Speaker: Eminence Swamp Thang - If you're looking for way-huge tone from a compact package this one fills the bill, and it'll fit the V22 cabinet with no hassles. You will, however, need to make a new speaker lead with 16-gauge two-conductor wire and a right-angle phone plug (both available at your local electronic parts supply house); the original factory lead is securely soldered to the speaker terminals, and I doubt anything short of nuclear holocaust can remove them. Although there will be a noticeable difference from day one, you'll need to devote ~25-50 hours of play time at moderate volume for it to really come into its own; you'll be rewarded for your efforts with extended low-end, smoother mids, clear but not edgy highs, late breakup (lets you really hear what your tubes are doing - many people confuse speaker breakup with tube-stage OD) and a definite "American" tonality - IME a perfect complement to the EL84 power tubes, which can get brash in the upper-midrange if you push them too hard. In addition, efficiency on this one is ~102 dB (3-4 dB more than the OEM Turbosound in my estimation) and in sonic terms that's like picking up free watts; I've played a ~700-seat auditorium with no problem, and in a smaller room (or dialed back to practice levels) it sounds like a vintage American 2x12" - not bad for a Chinese 1x12" with a nominal 22W rating. FYI it's not really necessary - the Turbosound is a good-sounding speaker in its own right, a definite step up fron the earlier Celestion wannabe, and for small/medium-size venues or home practice/recording I'd probably leave things as-is - but if you decide to go this route I'd do the speaker swap first, for that reason alone...

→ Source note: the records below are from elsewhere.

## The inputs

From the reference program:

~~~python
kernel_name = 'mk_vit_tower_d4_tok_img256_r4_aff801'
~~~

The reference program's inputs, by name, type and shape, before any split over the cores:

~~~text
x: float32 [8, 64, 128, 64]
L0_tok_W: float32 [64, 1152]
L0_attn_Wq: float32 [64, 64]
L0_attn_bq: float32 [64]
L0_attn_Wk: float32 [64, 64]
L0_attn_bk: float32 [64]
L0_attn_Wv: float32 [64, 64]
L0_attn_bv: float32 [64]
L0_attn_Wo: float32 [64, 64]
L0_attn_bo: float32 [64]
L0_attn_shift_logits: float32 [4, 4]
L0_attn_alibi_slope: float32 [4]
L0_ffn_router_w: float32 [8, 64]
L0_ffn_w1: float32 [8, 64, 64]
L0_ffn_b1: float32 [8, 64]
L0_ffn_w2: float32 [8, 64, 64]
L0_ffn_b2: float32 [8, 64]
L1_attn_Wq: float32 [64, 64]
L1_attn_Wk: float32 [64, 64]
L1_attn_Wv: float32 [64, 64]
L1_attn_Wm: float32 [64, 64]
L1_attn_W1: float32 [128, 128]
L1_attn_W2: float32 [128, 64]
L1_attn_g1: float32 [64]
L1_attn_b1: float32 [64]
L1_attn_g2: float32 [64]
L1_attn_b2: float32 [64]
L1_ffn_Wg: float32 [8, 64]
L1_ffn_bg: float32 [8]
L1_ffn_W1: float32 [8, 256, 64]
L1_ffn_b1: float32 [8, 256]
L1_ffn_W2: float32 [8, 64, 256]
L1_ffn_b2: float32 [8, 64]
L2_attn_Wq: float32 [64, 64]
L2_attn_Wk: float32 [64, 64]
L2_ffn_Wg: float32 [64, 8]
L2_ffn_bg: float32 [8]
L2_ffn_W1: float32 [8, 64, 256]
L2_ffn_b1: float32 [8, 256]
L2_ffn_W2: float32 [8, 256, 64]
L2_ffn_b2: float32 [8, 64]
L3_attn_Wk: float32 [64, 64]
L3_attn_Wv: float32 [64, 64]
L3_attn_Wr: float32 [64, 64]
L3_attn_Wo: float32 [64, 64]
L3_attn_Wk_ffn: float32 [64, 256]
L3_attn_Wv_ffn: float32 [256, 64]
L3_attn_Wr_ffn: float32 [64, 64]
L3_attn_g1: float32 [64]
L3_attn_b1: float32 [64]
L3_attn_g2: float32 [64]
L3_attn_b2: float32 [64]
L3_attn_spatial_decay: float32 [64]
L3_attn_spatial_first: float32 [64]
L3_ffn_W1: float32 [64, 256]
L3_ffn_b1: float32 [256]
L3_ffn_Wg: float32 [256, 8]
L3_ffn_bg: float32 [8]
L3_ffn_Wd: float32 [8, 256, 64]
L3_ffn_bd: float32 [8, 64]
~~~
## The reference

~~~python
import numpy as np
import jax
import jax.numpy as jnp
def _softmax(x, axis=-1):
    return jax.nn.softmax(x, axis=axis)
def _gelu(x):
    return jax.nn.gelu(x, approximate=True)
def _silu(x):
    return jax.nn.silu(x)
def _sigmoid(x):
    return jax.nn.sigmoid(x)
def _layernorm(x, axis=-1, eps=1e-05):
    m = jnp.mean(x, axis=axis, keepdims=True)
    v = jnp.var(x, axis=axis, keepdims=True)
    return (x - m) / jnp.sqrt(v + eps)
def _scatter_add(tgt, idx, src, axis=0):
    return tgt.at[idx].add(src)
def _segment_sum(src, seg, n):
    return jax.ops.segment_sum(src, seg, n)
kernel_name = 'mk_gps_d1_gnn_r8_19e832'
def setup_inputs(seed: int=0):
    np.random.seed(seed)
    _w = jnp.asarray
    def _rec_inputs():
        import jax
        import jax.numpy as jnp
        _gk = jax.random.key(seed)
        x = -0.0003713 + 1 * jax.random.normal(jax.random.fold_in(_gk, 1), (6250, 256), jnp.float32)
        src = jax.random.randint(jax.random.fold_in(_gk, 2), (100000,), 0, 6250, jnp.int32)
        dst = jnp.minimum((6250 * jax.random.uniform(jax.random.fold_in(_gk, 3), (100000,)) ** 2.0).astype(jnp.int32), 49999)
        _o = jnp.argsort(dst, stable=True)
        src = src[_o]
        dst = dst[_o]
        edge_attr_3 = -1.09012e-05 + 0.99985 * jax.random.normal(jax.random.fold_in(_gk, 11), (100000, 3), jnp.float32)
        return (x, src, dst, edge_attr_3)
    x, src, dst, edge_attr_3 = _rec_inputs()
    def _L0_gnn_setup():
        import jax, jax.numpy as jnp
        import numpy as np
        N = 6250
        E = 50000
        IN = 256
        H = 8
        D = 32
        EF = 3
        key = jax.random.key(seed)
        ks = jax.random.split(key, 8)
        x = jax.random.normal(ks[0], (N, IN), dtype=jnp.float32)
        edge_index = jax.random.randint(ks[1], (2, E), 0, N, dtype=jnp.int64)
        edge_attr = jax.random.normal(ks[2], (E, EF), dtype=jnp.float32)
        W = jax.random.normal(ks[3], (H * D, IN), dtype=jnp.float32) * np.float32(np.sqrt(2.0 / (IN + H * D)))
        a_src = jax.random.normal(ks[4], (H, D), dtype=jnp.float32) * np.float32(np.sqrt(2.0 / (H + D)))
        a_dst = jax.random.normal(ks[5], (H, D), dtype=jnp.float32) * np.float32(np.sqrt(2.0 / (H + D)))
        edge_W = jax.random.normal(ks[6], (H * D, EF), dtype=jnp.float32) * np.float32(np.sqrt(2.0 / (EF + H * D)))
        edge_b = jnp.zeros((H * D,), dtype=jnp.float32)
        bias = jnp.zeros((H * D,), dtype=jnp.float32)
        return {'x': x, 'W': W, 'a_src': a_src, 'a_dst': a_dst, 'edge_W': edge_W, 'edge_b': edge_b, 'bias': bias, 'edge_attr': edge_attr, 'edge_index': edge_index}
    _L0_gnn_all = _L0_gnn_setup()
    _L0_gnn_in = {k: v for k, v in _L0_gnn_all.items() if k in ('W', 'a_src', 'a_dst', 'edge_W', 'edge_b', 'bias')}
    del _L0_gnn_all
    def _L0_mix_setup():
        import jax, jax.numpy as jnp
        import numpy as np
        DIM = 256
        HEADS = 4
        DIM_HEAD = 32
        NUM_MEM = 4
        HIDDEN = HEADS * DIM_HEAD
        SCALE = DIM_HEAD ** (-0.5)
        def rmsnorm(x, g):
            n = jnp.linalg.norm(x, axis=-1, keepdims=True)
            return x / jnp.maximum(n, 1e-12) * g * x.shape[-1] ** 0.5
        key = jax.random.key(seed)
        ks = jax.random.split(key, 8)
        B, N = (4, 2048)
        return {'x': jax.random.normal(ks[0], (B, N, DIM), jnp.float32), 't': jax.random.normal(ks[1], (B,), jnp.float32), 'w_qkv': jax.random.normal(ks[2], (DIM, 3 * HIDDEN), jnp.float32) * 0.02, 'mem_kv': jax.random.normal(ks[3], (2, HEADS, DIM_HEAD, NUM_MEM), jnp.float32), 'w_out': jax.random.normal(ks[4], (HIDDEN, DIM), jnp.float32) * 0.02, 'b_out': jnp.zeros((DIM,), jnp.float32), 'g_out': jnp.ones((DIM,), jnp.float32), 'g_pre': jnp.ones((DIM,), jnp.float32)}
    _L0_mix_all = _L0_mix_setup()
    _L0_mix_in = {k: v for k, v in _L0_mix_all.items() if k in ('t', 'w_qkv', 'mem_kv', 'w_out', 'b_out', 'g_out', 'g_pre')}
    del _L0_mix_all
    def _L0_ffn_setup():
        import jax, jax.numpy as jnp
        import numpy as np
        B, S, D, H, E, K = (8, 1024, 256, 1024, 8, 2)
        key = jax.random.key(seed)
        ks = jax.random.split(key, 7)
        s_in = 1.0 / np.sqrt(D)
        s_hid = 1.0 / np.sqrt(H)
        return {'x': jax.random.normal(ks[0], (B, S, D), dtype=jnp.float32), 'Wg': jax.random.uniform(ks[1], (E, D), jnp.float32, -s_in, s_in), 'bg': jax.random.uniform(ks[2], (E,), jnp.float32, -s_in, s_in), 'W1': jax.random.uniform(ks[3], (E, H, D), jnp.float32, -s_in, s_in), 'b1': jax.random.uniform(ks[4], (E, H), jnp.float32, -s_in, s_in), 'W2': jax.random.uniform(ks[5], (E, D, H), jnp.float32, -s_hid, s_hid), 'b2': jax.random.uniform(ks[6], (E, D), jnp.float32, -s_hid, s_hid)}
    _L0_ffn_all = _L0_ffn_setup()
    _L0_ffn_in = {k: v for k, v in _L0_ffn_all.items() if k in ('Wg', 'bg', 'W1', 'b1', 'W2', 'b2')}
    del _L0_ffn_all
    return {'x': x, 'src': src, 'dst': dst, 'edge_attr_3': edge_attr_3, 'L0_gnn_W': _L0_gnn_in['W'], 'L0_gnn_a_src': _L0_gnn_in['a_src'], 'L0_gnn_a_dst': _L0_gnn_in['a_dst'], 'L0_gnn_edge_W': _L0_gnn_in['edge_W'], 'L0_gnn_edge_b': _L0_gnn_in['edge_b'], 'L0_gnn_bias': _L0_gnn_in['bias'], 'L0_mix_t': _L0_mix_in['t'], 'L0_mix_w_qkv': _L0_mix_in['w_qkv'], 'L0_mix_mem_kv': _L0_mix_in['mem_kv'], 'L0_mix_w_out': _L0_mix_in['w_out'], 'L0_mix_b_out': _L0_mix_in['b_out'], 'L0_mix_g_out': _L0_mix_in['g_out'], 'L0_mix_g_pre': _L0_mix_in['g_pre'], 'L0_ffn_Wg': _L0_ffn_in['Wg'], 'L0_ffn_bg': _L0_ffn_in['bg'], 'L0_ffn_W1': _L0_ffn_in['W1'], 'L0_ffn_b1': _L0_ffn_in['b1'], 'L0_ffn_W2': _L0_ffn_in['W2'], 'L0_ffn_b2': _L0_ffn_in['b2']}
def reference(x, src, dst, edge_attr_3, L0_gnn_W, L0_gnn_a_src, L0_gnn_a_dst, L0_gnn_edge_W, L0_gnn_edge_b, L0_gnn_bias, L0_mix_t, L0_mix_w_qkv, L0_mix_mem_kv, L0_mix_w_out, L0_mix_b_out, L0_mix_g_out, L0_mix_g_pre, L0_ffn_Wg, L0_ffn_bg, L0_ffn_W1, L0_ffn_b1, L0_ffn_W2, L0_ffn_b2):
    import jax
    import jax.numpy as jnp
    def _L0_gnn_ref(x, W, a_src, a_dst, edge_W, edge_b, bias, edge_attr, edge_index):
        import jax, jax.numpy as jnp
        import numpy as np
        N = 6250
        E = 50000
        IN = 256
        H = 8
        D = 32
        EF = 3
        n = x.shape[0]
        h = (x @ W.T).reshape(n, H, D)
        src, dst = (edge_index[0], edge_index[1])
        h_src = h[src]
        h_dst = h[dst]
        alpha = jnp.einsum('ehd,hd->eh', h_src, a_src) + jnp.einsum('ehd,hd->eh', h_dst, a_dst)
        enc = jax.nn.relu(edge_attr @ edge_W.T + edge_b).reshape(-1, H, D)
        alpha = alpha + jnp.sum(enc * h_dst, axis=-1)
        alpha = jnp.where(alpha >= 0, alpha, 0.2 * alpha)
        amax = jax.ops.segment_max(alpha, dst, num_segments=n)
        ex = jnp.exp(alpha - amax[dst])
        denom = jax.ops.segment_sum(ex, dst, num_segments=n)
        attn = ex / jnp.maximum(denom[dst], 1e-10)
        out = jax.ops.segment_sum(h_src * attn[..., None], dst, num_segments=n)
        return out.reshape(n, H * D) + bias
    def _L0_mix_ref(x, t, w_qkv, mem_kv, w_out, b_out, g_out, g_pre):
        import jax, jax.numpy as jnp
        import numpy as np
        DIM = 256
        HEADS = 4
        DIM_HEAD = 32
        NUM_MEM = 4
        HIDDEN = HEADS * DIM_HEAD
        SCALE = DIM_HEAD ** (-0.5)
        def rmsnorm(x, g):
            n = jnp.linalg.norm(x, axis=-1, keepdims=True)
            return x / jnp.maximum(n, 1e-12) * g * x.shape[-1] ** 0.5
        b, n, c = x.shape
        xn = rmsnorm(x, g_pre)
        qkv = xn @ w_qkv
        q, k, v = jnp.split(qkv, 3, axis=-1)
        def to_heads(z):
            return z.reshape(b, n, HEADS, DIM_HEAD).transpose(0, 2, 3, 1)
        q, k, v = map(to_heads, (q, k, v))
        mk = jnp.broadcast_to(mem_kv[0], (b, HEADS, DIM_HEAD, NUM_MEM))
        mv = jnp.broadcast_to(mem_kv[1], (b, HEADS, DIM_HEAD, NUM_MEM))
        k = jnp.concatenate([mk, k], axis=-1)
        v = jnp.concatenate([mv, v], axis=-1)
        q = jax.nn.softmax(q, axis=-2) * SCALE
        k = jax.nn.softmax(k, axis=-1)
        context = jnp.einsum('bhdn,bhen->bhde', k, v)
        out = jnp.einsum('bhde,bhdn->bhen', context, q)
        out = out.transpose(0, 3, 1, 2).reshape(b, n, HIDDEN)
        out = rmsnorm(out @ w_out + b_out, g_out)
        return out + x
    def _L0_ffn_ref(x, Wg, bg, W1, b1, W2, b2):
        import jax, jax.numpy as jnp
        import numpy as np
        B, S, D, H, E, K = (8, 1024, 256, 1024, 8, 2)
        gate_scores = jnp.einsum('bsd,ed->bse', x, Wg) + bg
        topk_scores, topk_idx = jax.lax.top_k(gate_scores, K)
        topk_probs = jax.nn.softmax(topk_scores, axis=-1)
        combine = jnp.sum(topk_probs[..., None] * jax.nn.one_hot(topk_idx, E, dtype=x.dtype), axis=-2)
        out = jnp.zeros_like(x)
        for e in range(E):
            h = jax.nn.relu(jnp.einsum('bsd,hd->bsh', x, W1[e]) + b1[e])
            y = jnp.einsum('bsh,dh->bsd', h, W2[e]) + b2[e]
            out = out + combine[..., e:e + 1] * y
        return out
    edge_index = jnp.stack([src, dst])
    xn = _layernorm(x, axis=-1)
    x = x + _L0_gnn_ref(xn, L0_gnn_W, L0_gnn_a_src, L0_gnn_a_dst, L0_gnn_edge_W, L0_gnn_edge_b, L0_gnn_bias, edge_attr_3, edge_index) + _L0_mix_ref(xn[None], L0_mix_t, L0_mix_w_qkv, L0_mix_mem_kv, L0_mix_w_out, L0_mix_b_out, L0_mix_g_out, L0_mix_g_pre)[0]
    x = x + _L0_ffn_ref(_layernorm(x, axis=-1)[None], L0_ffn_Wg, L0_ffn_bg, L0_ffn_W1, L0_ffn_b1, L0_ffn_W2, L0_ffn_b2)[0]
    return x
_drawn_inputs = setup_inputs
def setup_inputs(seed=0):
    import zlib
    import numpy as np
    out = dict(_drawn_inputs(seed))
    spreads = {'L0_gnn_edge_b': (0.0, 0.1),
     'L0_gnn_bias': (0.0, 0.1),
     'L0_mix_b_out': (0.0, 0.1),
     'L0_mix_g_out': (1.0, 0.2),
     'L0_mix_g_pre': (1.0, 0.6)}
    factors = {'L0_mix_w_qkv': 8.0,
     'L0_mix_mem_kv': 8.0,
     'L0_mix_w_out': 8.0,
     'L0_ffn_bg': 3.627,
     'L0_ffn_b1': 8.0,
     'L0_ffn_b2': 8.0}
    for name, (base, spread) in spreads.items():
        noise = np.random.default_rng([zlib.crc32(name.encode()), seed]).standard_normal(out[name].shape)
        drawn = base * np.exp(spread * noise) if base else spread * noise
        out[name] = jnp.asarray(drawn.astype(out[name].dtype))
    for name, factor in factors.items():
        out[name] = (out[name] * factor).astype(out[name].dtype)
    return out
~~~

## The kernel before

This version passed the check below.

Preamp Tubes: Preferred Series 7025 - Here's a link:

http://www.thetubestore.com/Tubes/Pr...ies-7025-12AX7

Everything the reviews say they are, and infinitely better than the OEM $1.29 bargain-store specials. BTW, I'd spend the extra $5 each for matched triode sections; although some guys say it only matters in the PI/driver stage (V3 in the Bugera), to my ears (YMMV) the cleans sound smoother and the OD is more controllable with greater headroom. Caveat: if you like to get your Carlos on once in a while these aren't the tubes for you - for that Santana sustain use a Mesa SP-AX7 (available from GC/MF or directly from Mesa) in V2, or if you need more gain overall use the Mesa in all three positions (BTW, great PI/driver tube if you want to goose the power tubes a little harder to fatten things up and/or get some borderline power-tube distortion into your tone - I swap one in once in a while, depending on the gig)...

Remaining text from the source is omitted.